CODEWITHSUNDEEP
phpmysqlsql
Haradzieniec
Haradzieniec

Reputation: 9340

select rows with longest substring of the string

Let me describe the problem based on the example below. Lets say there is a string "abc12345" (could be any!!!) and there is a table mytable with a column mycolumn of varchar(100).

There are some rows that ends with the last character 5.
There are some rows that ends with the last characters 45.
There are some rows that ends with the last characters 345
There are no rows that ends with the last characters 2345.

In this case these rows should be selected:

SELECT * FROM mytable WHERE mycolumn LIKE "%345"

That's because "345" is the longest right substring of "abc12345" that occurs at least once as the right substring of at least one string in the mycolumn column. Any ideas how to write it in one query? Thank you.

Upvotes: 4

Views: 455

Answers (3)

Sasha Pachev
Sasha Pachev

Reputation: 5326

If you cannot restructure the table I would approach the problem this way:

  • Write an aggregate UDF LONGEST_SUFFIX_MATCH(col, str) in C (see an example in sql/udf_example.c in the MySQL source, search for avgcost)

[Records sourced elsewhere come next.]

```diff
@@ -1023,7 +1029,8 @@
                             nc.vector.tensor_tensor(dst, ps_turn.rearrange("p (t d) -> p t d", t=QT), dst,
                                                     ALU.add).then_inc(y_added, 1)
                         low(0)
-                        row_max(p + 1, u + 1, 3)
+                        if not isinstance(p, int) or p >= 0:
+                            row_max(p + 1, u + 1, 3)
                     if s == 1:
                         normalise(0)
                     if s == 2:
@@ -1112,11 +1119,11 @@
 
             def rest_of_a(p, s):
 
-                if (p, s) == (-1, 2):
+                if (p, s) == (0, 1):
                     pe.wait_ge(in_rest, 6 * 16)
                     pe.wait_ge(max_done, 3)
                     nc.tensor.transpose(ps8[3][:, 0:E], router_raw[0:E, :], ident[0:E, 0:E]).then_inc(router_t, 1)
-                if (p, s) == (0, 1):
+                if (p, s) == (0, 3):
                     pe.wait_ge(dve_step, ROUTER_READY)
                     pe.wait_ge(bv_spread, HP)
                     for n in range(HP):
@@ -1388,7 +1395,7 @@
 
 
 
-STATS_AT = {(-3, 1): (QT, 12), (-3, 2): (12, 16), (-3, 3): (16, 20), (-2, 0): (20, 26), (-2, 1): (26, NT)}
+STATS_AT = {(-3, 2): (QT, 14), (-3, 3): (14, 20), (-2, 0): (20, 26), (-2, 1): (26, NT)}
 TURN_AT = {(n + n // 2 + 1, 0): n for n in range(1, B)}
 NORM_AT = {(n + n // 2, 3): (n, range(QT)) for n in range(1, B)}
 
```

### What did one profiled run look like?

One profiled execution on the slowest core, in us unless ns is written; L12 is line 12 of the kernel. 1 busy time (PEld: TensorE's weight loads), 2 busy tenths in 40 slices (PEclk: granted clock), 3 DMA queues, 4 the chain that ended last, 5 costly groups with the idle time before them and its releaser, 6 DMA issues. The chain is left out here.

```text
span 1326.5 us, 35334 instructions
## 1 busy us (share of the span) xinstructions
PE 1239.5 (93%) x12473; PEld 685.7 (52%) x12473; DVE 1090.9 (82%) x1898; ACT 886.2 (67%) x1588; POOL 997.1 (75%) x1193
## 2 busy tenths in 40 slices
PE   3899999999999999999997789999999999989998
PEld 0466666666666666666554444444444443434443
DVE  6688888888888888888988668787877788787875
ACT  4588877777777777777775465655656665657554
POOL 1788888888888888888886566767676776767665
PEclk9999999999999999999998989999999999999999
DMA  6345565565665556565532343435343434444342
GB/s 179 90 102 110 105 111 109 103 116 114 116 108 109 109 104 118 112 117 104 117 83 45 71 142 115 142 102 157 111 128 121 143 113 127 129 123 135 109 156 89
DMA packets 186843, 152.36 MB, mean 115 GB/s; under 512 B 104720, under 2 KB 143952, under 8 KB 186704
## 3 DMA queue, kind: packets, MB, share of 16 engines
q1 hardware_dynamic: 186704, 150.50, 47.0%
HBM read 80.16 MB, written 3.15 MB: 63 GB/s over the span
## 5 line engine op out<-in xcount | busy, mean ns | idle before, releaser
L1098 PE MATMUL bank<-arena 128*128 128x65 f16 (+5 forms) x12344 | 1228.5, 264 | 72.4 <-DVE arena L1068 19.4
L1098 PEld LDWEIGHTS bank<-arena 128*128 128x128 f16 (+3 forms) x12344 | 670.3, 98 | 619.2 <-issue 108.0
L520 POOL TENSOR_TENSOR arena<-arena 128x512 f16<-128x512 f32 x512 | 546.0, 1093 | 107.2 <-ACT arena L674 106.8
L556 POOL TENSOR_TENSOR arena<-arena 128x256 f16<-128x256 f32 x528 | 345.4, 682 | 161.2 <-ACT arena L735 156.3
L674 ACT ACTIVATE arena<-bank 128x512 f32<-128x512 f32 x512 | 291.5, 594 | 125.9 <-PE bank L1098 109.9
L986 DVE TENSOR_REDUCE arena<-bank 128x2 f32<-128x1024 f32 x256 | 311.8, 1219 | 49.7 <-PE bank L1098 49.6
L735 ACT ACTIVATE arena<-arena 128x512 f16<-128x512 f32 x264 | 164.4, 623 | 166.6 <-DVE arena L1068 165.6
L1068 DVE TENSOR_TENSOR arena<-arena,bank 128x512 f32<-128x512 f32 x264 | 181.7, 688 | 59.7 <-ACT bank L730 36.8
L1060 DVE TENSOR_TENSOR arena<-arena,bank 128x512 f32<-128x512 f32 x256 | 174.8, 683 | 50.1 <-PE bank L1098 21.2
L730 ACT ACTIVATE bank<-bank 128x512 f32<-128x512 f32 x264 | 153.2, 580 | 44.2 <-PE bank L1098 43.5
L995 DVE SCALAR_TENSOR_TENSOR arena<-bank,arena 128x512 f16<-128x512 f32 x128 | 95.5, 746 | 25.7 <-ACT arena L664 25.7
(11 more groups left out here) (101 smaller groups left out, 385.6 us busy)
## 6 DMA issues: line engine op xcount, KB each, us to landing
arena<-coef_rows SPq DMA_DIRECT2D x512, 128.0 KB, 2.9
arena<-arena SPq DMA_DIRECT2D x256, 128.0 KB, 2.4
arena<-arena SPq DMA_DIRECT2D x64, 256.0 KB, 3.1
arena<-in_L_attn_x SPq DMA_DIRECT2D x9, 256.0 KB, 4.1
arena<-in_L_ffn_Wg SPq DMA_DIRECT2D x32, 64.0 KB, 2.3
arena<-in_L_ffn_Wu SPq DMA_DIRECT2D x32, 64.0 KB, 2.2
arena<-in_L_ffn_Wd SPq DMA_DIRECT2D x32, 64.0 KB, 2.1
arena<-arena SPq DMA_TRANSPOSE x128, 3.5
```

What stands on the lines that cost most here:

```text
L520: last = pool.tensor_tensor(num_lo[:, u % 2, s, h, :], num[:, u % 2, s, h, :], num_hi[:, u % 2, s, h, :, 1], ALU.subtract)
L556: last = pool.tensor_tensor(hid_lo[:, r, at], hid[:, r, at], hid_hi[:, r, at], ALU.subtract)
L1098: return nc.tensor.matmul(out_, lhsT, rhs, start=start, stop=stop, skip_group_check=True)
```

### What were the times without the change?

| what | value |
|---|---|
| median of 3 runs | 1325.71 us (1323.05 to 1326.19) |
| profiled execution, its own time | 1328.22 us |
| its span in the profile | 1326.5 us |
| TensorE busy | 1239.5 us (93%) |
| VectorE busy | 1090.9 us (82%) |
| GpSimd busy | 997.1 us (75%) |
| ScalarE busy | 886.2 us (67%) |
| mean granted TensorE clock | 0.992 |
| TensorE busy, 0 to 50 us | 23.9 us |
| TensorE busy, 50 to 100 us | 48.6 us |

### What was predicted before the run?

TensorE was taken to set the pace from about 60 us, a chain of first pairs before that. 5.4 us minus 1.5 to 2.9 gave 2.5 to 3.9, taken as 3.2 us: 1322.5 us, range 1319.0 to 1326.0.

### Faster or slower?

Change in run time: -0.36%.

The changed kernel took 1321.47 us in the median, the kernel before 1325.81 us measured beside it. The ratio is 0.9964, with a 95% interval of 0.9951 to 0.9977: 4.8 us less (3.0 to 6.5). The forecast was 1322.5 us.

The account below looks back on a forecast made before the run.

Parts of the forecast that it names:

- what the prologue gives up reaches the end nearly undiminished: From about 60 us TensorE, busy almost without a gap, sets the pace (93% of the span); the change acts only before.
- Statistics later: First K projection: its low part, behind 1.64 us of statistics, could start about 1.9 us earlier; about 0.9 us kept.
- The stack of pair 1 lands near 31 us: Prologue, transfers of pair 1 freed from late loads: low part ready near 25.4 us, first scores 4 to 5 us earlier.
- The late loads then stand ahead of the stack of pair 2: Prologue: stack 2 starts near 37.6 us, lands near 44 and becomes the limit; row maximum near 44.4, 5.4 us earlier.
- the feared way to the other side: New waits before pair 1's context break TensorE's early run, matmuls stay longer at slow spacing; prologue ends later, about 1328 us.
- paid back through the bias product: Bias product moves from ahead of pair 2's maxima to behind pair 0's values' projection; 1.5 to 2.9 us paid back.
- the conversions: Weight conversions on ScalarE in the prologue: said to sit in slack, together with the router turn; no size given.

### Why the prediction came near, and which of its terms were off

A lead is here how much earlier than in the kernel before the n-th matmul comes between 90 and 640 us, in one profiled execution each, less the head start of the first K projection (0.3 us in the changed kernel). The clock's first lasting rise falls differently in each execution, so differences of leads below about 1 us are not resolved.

  • SELECT @longest_match:=LONGEST_SUFFIX_MATCH(mycol, "abcd12345") FROM mytbl; SELECT * FROM mytbl WHERE mycol LIKE CONCAT('%', SUBSTR("abcd12345", -@longest_match))

If you could restructure the table, I do not have a complete solution yet, but the first thing I would add a special column mycol_rev obtained by reversing the string (via REVERSE() function) and create a key on it, then use that key for lookups. Will post a full solution when I have a moment.

Update:

If you can add a reversed column with a key on it:

  • use the query in the format of `SELECT myrevcol FROM mytbl WHERE myrevcol LIKE CONCAT(SUBSTR(REVERSE('$search_string'), $n),'%') LIMIT 1 performing a binary search with respect to $n over the range from 1 to the length of $search_string to find the largest value of $n for which the query returns a row
  • SELECT * FROM mytbl WHERE myrevcol LIKE CONCAT(SUBSTR(REVERSE('$search_string'), $found_n),'%')

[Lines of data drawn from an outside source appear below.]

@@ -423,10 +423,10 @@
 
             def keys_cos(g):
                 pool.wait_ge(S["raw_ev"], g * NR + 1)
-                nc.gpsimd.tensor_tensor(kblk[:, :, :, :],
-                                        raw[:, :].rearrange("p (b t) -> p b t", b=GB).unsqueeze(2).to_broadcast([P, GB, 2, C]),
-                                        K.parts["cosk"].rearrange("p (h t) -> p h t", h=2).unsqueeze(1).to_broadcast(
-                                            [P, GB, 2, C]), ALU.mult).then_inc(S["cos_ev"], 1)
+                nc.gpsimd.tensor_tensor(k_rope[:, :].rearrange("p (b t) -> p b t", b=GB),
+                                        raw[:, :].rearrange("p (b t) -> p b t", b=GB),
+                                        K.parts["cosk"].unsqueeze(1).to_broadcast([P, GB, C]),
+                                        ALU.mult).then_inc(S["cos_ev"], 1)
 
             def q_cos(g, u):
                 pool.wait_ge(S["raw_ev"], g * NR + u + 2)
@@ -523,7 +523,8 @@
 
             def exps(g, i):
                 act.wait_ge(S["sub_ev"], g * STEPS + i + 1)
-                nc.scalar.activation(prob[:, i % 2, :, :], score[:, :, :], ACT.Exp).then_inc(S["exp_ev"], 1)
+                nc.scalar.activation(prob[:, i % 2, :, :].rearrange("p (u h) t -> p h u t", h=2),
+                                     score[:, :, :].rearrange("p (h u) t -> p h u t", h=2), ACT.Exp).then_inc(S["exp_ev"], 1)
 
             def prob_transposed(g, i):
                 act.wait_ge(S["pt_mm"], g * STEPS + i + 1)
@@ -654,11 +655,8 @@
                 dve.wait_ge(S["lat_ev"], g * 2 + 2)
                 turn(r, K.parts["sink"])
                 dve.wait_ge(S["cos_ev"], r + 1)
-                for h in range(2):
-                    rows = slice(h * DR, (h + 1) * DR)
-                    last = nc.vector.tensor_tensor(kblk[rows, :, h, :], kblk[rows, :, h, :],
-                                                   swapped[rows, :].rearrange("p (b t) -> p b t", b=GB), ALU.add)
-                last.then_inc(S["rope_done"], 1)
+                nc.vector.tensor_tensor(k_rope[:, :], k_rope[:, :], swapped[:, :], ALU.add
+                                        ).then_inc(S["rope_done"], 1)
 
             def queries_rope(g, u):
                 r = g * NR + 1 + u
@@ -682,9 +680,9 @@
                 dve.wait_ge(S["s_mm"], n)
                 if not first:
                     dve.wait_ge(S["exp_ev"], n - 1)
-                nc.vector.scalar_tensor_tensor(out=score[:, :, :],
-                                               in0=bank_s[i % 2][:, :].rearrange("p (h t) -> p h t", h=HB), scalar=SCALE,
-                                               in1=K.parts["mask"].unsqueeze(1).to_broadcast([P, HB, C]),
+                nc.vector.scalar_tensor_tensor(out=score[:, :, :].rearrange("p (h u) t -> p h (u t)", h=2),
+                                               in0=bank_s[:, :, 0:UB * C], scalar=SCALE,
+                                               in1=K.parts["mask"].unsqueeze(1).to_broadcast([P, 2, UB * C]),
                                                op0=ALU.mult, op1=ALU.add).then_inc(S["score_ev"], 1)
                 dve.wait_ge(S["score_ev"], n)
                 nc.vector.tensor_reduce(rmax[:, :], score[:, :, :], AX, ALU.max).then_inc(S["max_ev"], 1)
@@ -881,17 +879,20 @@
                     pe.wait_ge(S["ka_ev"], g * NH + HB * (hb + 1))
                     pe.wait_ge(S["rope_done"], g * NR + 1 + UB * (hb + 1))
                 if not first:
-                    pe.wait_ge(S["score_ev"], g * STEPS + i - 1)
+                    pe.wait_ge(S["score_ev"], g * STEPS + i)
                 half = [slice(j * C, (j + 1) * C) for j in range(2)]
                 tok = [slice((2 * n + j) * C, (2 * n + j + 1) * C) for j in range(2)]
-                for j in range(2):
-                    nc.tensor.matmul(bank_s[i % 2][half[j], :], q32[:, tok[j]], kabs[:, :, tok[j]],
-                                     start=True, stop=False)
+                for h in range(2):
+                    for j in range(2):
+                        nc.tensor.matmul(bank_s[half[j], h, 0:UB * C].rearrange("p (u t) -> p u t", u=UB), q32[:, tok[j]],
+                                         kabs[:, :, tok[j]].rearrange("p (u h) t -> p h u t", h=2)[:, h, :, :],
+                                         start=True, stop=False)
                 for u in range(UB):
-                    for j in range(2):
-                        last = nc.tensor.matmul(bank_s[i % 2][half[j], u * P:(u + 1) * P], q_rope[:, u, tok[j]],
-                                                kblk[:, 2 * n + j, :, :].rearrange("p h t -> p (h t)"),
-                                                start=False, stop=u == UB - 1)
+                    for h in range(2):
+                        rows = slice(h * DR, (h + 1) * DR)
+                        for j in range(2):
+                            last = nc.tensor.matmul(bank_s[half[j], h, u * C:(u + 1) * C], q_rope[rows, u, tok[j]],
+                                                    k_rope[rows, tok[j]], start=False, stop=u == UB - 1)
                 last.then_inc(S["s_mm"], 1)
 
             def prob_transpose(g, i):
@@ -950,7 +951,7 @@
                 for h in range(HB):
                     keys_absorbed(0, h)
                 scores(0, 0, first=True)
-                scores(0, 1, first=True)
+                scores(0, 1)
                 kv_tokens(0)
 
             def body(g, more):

This solution should be very fast as long as you do not have too many rows coming back. We will have a total of O(log(L)) queries where L is the length of the search string each of those being a B-tree search with the read of just one row followed by another B-tree search with the index read of only the needed rows.

Upvotes: 1

Marcin Zukowski
Marcin Zukowski

Reputation: 4729

Interesting puzzle :)

The hardest problem here is finding what is the length of the target suffix matching your suffix pattern.

In MySQL you probably need to use either generating series or a UDF. Others proposed these already.

In PostgreSQL and other systems that provide regexp-based substring, you can use the following trick:

select v,
    reverse(
      substring(
        reverse(v) || '#' || reverse('abcdefg')
        from '^(.*).*#\1.*'
    )) res
from table;

What it does is:

  • constructs a single string combining your string and suffix. Note, we reverse them.
  • we put # in between the strings that's important, you need a character that doesn't exist in your string.
  • we extract a match from a regular expression, using substring, such that
    • it starts at the beginning of the string ^
    • matches any number of characters (.*)
    • can have some remaining characters .*
    • now we find #
    • now, we want the same string we matched with (.*) to be present right after #. So we use \1
    • and there can be some tail characters .*
    • we reverse the extracted string

Once you have the longest suffix, finding maximum length, and then finding all strings having the suffix of that length is trivial.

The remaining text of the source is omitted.